Aggressive tracking using forces

Post by Kludgy »

Hi all,

I am a programmer tasked with developing a newtonian simulation of high performance spacecraft. For the sake of discussion, each craft is a rigid body with non uniform moments that must navigate its environment by applying only (central) forces and torques. Mass and acceleration can vary by a couple orders of magnitude. Linear and angular tracking are treated independently. The high order parameters are: max speed, max angular speed, max torque scalar (may be component-wise) and max force magnitude.

Here's what I have now:

The linear tracking code is very simple and attempts to minimize the difference between actual velocity and desired velocity using kinematic knowledge of motion to produce the desired velocity at each tick (accelerate to apogee, decelerate to target). This is comfortable territory.

Angular tracking is significantly more bloated and follows the same principals by trying to minimize local angular error component-wise. There is some hand-waving of the coupling of large angular terms that makes this even remotely acceptable. So it works alright if there is an abundance of turning power, but the big problem is that it is just a messy solution that I'm afraid might blow up in my face later.

Is there a better way to approach the angular tracking problem or is this just how it is done? I intend to start layering flight AI on top of this simulation.

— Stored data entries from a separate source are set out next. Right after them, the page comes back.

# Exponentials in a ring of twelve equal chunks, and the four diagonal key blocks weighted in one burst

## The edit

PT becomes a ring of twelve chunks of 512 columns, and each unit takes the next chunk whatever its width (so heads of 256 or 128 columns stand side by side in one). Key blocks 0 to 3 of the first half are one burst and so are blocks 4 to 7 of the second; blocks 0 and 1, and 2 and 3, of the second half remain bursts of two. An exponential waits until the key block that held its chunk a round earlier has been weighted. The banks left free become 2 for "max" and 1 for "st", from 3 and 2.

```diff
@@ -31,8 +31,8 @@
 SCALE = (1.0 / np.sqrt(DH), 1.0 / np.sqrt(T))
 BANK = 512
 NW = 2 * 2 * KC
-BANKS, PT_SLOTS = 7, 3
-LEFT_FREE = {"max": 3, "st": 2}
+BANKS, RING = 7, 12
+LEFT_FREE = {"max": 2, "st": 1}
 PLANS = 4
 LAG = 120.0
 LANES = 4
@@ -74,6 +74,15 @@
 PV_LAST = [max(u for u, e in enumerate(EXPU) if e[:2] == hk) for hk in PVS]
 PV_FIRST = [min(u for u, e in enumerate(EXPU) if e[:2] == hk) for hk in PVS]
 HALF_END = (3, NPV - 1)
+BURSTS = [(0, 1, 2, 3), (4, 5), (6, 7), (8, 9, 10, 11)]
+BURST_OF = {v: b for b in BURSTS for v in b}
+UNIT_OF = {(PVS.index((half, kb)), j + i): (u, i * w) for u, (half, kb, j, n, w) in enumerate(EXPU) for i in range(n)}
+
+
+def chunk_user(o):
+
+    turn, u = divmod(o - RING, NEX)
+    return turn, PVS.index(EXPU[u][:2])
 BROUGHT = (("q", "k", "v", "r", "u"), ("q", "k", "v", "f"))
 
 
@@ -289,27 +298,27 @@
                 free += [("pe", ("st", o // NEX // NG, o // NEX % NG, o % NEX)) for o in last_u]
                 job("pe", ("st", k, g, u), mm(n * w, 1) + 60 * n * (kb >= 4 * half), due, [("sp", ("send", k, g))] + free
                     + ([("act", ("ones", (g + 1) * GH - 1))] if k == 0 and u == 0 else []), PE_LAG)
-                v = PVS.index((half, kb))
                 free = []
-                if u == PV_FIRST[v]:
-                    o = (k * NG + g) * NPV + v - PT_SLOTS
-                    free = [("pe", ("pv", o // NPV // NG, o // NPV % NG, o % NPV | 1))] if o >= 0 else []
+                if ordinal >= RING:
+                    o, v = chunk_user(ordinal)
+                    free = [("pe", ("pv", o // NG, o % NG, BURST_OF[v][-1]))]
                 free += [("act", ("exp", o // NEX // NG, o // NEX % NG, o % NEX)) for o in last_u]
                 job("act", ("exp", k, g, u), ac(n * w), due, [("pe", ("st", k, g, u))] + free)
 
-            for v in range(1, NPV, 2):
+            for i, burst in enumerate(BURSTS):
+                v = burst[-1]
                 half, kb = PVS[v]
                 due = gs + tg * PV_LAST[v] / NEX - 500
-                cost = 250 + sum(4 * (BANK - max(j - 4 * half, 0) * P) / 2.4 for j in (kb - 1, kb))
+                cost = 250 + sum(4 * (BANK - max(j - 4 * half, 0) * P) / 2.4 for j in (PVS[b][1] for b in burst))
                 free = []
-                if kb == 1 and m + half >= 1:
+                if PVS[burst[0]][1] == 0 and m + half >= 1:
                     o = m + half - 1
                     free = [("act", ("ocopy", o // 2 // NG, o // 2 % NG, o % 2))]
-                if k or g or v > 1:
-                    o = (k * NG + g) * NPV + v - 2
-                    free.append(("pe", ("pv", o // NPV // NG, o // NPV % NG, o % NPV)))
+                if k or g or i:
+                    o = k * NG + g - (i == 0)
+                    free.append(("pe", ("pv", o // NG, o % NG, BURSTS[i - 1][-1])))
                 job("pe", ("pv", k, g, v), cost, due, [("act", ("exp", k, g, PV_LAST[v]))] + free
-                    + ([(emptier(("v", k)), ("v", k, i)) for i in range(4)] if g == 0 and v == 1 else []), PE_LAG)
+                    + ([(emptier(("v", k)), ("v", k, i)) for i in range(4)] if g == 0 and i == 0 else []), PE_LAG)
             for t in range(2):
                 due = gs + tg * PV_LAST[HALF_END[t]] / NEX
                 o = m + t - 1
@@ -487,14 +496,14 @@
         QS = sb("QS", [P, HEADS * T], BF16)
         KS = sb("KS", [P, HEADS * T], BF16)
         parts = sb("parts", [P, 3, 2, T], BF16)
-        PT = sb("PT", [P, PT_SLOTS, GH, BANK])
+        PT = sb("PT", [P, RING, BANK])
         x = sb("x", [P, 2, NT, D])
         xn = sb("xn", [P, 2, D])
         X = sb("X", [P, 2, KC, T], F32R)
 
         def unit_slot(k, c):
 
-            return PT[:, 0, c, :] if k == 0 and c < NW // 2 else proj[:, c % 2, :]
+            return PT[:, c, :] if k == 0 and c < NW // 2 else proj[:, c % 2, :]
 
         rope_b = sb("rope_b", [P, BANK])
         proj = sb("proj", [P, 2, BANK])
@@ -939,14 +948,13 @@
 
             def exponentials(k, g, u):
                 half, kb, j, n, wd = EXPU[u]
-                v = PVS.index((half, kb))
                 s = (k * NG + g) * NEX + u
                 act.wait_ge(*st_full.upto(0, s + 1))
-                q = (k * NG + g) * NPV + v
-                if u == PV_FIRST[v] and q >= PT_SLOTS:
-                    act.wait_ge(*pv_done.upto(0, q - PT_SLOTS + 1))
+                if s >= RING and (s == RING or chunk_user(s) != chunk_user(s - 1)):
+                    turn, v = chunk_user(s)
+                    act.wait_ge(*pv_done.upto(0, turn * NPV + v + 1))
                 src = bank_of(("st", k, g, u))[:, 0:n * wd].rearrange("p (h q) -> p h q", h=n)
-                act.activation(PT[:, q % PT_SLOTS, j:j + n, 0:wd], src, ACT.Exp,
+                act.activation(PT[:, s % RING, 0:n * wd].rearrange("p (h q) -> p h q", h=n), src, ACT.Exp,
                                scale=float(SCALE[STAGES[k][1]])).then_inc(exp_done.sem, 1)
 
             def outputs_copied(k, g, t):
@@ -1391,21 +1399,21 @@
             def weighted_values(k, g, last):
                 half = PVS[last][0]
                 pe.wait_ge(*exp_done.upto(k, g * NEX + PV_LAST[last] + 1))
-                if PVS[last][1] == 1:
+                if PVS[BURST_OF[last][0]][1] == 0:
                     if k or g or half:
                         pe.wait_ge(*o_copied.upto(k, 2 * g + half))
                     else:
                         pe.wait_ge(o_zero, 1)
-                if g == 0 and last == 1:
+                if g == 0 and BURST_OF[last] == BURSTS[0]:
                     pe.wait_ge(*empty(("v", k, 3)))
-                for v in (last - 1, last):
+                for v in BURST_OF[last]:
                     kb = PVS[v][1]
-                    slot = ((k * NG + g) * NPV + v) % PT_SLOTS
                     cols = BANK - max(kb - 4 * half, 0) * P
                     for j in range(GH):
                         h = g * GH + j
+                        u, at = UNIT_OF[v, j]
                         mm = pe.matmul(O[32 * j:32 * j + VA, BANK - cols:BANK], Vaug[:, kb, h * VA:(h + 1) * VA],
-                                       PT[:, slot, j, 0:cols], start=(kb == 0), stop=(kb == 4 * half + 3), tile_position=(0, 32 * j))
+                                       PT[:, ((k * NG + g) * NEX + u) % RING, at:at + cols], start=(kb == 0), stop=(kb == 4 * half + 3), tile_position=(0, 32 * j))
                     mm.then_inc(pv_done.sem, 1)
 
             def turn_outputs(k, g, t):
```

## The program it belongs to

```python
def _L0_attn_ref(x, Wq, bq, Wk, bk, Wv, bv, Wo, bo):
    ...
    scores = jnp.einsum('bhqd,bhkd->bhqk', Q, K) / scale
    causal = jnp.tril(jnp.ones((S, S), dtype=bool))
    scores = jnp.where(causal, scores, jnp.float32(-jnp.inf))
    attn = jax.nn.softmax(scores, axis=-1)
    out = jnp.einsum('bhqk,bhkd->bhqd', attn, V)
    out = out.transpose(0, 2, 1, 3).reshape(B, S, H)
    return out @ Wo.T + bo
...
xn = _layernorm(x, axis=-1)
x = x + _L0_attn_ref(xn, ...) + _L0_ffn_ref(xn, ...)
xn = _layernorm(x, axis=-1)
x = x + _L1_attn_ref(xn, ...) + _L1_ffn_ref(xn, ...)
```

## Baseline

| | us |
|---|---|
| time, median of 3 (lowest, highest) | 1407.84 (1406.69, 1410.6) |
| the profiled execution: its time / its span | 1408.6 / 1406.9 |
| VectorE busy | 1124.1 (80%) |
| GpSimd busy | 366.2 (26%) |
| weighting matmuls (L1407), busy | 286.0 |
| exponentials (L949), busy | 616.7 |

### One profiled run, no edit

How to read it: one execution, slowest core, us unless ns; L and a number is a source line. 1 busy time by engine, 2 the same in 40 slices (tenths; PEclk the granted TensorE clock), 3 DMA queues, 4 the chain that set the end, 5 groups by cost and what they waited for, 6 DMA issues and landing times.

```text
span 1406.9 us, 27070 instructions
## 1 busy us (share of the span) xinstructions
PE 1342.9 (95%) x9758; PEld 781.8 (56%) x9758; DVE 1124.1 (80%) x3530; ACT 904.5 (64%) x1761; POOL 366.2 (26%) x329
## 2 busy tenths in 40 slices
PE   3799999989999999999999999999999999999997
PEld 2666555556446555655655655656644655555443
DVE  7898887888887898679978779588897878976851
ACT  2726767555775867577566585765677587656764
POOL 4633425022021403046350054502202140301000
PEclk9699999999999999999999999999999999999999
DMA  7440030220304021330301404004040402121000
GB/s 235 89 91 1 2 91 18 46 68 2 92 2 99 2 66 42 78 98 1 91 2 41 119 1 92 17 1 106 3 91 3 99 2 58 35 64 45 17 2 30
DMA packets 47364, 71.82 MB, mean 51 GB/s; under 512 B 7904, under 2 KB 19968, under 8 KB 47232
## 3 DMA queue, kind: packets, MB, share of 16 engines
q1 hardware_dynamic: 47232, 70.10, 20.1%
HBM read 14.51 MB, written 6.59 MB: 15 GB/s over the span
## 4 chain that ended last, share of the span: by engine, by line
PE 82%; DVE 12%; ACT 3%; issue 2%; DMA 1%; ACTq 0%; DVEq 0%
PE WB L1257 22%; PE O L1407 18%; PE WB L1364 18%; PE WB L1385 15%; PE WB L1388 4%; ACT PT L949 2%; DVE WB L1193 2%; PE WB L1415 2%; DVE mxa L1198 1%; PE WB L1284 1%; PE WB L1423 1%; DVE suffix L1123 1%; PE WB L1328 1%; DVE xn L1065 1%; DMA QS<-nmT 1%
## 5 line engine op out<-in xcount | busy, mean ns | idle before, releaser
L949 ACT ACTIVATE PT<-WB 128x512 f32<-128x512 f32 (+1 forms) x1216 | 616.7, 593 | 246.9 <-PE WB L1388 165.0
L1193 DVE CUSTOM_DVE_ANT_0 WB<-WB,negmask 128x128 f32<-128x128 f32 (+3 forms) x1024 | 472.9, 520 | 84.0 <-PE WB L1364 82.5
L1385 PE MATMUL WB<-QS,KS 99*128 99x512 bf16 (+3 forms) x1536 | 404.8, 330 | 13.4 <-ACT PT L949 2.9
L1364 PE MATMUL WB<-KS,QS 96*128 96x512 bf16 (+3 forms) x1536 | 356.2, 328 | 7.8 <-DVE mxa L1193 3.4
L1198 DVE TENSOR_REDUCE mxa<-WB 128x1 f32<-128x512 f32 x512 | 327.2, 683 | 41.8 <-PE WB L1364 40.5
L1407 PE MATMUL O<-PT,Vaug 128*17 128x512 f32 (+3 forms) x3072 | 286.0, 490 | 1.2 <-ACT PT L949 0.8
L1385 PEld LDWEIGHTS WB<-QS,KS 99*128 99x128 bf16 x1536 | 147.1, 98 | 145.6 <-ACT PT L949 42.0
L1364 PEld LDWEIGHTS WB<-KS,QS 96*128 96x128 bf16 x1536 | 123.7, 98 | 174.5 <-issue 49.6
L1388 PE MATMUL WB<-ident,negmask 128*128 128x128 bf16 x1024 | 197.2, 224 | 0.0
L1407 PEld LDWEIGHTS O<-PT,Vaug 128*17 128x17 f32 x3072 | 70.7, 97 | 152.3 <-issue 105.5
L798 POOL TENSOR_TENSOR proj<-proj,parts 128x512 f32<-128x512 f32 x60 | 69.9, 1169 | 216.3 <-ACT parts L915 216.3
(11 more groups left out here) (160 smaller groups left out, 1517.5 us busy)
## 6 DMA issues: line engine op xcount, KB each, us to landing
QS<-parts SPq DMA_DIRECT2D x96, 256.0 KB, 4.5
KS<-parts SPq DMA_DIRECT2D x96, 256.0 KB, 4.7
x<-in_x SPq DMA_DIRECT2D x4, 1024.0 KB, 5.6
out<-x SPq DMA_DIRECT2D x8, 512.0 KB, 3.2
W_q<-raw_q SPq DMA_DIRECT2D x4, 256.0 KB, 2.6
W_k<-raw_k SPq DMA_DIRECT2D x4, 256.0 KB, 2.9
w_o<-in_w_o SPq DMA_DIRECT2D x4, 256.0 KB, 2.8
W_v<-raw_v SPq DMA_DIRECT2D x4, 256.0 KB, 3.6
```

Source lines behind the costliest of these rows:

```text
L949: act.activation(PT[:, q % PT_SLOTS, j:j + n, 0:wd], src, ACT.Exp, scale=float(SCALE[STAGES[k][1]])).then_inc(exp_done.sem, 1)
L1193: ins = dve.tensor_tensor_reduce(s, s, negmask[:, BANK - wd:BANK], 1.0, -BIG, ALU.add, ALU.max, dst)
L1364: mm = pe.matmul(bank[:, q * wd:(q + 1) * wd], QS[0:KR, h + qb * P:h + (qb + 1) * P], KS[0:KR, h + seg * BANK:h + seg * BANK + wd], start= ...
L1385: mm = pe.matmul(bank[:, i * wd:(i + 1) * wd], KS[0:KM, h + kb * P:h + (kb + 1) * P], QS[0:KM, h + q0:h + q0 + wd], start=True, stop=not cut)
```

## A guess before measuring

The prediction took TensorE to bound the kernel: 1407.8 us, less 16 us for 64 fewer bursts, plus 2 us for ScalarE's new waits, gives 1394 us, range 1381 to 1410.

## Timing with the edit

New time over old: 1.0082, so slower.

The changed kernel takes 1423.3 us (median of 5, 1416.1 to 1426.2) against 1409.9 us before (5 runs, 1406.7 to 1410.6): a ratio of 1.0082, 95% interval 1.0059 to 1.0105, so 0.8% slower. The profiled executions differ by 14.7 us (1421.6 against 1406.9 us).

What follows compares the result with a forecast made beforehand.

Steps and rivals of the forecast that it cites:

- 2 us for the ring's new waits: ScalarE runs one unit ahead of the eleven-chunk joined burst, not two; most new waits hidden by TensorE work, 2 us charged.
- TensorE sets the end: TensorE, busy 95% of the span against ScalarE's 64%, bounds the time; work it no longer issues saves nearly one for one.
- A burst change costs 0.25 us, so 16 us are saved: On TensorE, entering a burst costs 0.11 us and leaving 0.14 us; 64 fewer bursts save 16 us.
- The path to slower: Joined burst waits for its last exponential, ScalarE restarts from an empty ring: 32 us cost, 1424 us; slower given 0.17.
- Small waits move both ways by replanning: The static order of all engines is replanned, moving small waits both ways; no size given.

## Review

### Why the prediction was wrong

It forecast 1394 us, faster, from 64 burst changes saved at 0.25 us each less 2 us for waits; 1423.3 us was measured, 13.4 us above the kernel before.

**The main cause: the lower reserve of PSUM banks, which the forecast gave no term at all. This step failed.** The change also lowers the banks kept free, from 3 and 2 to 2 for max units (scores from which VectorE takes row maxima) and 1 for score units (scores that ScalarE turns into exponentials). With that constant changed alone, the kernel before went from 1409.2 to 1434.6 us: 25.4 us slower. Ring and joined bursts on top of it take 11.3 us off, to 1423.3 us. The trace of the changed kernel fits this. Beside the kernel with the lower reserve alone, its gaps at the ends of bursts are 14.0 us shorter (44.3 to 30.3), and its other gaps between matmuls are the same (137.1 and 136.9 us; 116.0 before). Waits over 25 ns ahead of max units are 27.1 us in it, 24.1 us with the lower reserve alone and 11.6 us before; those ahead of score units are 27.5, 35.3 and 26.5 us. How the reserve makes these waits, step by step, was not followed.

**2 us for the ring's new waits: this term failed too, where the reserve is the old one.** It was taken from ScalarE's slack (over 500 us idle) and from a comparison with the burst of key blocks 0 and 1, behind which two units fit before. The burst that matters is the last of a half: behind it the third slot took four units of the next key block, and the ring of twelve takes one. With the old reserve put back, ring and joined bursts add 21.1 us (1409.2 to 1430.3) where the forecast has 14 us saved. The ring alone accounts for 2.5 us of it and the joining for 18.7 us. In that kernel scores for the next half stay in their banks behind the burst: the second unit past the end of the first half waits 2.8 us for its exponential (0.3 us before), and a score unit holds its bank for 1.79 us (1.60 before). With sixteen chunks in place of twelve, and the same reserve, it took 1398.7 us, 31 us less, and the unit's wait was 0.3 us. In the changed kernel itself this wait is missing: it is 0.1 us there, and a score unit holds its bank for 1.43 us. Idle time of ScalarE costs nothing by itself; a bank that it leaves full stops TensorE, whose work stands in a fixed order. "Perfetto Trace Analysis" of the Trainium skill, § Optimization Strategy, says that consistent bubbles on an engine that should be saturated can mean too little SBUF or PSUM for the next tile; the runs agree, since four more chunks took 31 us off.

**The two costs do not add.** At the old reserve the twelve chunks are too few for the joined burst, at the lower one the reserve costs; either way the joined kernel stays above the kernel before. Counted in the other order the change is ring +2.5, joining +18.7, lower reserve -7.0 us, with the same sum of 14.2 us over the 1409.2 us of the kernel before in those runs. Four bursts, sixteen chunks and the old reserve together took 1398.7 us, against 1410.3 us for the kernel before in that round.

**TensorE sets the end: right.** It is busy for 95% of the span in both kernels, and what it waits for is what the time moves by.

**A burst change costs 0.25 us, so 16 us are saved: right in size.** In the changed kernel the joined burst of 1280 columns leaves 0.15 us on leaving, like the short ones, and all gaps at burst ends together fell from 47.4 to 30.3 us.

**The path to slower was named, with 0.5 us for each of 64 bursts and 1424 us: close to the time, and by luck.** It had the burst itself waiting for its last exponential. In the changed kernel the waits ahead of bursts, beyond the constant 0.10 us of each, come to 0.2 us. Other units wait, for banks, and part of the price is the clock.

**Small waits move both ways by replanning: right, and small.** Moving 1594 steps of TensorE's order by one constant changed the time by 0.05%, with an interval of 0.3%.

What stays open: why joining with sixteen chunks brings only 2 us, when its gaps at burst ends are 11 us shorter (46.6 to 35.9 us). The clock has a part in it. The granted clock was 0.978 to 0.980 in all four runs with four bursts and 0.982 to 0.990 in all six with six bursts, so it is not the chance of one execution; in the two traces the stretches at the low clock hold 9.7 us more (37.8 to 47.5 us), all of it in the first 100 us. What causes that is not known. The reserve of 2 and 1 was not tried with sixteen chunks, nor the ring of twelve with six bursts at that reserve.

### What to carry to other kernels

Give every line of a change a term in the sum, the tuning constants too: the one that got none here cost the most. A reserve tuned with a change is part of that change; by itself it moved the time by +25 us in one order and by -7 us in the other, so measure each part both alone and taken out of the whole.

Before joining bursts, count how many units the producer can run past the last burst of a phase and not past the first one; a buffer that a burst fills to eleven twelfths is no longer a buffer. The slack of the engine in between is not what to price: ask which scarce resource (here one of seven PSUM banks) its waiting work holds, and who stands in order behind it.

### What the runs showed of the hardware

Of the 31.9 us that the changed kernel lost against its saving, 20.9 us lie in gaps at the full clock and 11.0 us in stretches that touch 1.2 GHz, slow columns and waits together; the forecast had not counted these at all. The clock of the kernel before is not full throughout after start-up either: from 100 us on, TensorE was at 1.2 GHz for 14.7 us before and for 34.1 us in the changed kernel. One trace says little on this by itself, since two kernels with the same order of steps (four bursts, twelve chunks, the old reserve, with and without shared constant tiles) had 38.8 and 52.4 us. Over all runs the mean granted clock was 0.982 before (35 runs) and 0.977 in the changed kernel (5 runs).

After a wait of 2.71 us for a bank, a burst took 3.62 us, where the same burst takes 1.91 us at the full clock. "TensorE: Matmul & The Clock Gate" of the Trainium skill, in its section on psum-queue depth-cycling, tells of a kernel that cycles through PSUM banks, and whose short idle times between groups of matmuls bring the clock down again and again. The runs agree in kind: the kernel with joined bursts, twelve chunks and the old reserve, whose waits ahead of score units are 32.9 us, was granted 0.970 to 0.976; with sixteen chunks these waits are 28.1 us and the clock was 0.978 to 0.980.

(If there are flight sim devs out there in the crowd, what can I say, I would really appreciate your advice!) :)


Cheers
-Kludgy
bone
Posts: 231
Joined: Tue Feb 20, 2007 4:56 pm

Re: Aggressive tracking using forces

Post by bone »

Kludgy wrote: Angular tracking is significantly more bloated and follows the same principals by trying to minimize local angular error component-wise.
To clarify, you are trying to fix up actual vs. desired angular *velocity*? Or actual vs. desired orientation? Or both?

I don't know if I can help, I'm not a flight sim dev, but I have a little bit of experience with somewhat similar problems. If you are handling both angular velocity & orientation, then using apply a PD-like (spring/damper) algorithm directly on the angular components should work fine as long as the gyroscopic term isn't dominating (meaning the spacecraft isn't spinning out-of-control), and the orientation errors aren't approaching 180 degrees.

What does your hand-waving consist of?